GOAL OF THE EXERCISE: Take every line from the entries below that includes the word "core" and copy it.

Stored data
[Start of Attachment]

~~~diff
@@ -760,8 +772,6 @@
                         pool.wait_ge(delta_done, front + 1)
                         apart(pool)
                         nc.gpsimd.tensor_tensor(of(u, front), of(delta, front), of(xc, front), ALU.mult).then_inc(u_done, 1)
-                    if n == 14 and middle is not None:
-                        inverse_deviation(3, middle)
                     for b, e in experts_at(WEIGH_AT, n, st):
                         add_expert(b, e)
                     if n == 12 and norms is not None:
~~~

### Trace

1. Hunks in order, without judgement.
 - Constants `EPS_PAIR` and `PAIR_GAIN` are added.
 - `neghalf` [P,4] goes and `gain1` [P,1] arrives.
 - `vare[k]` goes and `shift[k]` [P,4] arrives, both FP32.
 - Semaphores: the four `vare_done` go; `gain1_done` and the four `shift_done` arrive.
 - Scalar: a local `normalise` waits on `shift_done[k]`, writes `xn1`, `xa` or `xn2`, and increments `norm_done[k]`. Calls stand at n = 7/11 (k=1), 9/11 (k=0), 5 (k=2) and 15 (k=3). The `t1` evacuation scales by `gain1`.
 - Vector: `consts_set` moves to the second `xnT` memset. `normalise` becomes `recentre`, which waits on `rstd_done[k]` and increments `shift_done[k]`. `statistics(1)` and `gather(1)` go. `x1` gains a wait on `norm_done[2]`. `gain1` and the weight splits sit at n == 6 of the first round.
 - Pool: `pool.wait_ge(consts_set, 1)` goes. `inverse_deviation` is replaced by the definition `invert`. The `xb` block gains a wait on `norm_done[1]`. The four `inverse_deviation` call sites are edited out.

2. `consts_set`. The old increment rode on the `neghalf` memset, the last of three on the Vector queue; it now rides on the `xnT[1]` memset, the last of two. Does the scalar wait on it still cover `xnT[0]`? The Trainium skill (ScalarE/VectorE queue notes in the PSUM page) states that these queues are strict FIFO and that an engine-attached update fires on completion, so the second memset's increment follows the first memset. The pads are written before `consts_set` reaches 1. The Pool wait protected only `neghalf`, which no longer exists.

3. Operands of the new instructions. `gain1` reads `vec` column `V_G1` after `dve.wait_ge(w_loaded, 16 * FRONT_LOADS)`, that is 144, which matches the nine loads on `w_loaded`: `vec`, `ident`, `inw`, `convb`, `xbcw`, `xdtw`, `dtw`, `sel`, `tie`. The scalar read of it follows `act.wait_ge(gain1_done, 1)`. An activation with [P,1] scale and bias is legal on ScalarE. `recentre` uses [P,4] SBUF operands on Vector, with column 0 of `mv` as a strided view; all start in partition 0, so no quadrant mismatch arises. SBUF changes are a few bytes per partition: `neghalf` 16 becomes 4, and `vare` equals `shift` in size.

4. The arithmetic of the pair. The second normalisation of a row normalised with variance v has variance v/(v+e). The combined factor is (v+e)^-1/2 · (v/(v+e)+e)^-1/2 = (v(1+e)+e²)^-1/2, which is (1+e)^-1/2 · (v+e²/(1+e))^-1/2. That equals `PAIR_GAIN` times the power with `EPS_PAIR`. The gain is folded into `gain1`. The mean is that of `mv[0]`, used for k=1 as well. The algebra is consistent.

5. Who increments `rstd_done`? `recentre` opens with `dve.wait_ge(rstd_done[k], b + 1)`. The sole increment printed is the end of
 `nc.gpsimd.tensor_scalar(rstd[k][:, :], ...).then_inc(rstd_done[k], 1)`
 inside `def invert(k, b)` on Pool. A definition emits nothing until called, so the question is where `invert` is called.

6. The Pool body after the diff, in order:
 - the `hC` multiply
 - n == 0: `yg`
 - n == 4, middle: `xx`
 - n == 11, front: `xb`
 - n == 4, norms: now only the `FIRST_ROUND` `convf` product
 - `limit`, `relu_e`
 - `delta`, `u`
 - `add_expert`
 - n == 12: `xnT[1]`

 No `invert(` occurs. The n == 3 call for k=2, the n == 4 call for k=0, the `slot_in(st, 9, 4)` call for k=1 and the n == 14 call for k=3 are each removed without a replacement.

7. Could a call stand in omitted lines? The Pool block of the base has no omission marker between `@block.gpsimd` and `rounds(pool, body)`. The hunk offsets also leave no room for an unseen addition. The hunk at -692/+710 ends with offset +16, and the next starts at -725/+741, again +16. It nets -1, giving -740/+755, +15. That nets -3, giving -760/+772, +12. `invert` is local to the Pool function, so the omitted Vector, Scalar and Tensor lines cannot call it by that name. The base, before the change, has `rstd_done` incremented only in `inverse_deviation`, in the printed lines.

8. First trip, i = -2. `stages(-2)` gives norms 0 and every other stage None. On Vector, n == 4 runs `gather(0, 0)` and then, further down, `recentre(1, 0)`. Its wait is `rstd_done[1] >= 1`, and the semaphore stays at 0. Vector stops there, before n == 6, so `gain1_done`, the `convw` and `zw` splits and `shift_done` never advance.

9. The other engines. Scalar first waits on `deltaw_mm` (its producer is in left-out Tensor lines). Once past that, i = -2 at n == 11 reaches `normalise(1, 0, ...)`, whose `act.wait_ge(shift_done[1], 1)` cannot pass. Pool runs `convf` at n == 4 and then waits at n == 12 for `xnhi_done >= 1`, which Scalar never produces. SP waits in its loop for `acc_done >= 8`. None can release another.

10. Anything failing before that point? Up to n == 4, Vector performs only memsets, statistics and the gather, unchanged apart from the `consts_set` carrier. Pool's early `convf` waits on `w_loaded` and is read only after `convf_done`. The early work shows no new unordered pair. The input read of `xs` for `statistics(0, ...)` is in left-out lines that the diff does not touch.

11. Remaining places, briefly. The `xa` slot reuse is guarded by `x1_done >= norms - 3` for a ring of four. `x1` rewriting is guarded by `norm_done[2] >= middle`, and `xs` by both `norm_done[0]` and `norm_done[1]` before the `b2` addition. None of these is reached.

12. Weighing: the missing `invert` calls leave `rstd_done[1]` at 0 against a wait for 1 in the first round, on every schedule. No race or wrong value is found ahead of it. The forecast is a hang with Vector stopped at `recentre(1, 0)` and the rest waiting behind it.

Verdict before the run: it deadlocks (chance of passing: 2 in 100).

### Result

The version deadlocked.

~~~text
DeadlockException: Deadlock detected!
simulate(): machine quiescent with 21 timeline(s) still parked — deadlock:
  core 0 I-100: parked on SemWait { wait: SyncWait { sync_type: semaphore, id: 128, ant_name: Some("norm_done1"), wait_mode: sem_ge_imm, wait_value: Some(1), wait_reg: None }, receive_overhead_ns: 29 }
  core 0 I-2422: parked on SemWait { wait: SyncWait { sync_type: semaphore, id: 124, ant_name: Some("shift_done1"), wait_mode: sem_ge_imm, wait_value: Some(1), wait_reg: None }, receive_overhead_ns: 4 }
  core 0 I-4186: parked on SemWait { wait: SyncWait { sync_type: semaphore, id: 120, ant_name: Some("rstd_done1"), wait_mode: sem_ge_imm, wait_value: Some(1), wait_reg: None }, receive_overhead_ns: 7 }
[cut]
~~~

[End of Attachment]

TASK SOLUTION:
  core 0 I-100: parked on SemWait { wait: SyncWait { sync_type: semaphore, id: 128, ant_name: Some("norm_done1"), wait_mode: sem_ge_imm, wait_value: Some(1), wait_reg: None }, receive_overhead_ns: 29 }
  core 0 I-2422: parked on SemWait { wait: SyncWait { sync_type: semaphore, id: 124, ant_name: Some("shift_done1"), wait_mode: sem_ge_imm, wait_value: Some(1), wait_reg: None }, receive_overhead_ns: 4 }
  core 0 I-4186: parked on SemWait { wait: SyncWait { sync_type: semaphore, id: 120, ant_name: Some("rstd_done1"), wait_mode: sem_ge_imm, wait_value: Some(1), wait_reg: None }, receive_overhead_ns: 7 }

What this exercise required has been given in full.